Copy every line from the records below that holds the word "yield".

--------------------------------------------------

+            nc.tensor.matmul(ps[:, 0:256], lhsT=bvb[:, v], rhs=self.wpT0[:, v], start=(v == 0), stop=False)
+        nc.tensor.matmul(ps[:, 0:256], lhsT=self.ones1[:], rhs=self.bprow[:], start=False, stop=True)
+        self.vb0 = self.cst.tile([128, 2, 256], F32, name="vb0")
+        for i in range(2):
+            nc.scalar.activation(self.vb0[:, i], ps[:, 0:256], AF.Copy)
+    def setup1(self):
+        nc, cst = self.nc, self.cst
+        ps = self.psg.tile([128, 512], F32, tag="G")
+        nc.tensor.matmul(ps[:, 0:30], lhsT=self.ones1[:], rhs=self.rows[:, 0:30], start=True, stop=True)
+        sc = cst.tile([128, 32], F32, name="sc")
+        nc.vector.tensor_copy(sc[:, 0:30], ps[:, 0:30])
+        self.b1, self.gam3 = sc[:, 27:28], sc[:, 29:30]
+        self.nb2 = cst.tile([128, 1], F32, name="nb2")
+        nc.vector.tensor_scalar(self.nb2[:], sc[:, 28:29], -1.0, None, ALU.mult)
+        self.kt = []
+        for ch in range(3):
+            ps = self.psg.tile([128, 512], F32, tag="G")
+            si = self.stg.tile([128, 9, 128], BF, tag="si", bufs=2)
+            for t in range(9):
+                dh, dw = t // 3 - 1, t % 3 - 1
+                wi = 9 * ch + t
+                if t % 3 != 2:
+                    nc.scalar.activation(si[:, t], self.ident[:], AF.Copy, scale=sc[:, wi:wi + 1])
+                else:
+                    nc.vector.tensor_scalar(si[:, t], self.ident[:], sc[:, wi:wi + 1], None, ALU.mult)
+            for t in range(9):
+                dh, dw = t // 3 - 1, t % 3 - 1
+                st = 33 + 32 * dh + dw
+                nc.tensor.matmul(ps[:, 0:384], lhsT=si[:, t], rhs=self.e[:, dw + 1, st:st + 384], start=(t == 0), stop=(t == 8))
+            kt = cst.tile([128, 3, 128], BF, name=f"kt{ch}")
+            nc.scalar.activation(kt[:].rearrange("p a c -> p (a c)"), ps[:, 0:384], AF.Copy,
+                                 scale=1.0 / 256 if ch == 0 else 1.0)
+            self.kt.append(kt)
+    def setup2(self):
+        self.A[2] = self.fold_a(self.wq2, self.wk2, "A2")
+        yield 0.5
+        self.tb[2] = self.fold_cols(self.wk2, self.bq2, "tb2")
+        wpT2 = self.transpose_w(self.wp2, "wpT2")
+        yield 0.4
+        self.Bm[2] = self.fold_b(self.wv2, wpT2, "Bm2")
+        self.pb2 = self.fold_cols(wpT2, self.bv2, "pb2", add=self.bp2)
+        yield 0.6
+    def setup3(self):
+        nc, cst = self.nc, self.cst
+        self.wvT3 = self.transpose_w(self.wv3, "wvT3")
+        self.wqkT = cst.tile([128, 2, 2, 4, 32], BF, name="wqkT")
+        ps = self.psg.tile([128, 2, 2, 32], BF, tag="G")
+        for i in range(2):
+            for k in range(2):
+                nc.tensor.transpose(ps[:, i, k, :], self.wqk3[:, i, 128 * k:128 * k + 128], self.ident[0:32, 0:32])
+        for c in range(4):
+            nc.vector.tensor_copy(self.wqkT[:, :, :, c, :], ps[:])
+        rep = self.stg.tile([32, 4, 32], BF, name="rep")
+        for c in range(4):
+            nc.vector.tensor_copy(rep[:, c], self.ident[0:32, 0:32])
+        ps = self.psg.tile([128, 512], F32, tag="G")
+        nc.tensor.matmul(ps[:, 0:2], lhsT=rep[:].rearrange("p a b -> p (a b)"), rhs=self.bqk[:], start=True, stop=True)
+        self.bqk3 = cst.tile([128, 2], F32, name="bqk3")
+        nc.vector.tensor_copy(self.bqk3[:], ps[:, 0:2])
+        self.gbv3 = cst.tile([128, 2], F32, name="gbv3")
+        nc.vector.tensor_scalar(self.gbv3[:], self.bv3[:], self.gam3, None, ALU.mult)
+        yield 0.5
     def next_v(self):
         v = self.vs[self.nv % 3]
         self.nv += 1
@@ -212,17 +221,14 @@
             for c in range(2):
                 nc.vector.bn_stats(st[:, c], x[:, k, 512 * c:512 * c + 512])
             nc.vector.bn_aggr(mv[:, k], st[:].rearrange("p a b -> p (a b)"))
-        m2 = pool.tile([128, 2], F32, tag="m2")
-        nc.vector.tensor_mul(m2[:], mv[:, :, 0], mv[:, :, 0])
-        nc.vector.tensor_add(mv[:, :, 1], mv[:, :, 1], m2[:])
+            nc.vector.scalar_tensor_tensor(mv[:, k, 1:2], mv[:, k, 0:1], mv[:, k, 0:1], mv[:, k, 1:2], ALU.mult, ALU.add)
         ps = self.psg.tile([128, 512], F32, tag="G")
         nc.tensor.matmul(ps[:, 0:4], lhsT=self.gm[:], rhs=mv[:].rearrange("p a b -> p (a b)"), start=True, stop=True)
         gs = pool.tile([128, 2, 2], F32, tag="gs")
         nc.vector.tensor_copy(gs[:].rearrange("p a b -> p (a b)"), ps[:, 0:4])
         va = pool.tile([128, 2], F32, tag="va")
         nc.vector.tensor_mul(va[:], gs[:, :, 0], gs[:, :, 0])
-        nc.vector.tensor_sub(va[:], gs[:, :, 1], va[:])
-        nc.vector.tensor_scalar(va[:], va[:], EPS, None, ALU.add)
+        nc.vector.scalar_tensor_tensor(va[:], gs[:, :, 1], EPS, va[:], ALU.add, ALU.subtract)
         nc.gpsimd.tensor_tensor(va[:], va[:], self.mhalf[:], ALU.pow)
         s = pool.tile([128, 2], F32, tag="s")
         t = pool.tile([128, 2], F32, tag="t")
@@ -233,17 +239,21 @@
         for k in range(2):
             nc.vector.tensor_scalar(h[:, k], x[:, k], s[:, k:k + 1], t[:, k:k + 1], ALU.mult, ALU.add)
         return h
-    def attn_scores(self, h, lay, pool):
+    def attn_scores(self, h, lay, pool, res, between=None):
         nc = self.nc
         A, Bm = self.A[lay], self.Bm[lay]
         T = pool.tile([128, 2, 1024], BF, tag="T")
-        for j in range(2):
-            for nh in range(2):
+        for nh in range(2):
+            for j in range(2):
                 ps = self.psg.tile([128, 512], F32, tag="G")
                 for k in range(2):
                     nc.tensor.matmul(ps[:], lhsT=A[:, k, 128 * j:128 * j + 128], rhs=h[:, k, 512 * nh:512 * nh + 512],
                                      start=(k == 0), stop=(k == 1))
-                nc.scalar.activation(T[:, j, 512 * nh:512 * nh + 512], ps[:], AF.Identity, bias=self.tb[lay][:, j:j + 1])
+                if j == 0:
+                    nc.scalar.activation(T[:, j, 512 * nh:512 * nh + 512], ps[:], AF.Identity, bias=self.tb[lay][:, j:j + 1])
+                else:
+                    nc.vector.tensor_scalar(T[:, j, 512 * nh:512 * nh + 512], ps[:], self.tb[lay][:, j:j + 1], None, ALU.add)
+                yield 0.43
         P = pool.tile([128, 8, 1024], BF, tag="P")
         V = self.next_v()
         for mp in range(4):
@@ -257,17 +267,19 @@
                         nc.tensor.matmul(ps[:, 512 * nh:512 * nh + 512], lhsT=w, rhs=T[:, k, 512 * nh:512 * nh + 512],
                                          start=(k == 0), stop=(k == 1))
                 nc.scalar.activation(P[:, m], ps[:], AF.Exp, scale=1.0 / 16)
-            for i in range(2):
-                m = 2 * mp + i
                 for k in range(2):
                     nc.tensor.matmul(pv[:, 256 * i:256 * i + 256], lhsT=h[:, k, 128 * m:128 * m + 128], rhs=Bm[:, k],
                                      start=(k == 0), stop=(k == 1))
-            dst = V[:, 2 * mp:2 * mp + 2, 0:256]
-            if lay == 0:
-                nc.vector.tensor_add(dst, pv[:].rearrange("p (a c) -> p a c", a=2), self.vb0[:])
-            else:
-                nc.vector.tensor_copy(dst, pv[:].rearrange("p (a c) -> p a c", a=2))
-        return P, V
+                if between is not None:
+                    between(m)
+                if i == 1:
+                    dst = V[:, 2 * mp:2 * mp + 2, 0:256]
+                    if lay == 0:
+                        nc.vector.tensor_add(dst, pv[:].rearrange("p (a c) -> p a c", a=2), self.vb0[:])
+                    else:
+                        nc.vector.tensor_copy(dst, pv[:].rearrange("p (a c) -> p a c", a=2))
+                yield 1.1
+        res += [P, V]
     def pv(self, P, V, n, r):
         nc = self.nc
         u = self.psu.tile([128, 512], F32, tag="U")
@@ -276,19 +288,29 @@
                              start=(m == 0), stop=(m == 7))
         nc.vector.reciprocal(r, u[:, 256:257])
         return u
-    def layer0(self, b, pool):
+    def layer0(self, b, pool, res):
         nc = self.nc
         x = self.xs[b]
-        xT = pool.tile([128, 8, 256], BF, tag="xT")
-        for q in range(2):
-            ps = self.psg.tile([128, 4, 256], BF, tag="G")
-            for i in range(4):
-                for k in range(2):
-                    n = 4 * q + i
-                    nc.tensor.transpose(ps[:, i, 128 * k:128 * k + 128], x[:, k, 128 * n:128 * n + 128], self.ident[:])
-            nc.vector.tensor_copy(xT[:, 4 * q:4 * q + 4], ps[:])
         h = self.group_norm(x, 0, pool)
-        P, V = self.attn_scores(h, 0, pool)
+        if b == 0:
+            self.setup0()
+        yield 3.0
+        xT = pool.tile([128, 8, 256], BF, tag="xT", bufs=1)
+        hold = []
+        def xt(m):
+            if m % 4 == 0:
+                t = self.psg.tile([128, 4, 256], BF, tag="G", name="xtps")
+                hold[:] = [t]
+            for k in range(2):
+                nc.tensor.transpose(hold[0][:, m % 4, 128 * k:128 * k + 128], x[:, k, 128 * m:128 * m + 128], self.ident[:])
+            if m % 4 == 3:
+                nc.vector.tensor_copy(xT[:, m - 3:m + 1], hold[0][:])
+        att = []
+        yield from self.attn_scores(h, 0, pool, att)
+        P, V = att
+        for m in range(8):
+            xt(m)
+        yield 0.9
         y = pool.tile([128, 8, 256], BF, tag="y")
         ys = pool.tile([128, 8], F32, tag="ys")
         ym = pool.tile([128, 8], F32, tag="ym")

--------------------------------------------------

The completed task
+        yield 0.5
+        yield 0.4
+        yield 0.6
+        yield 0.5
+                yield 0.43
+                yield 1.1
+        yield 3.0
+        yield from self.attn_scores(h, 0, pool, att)
+        yield 0.9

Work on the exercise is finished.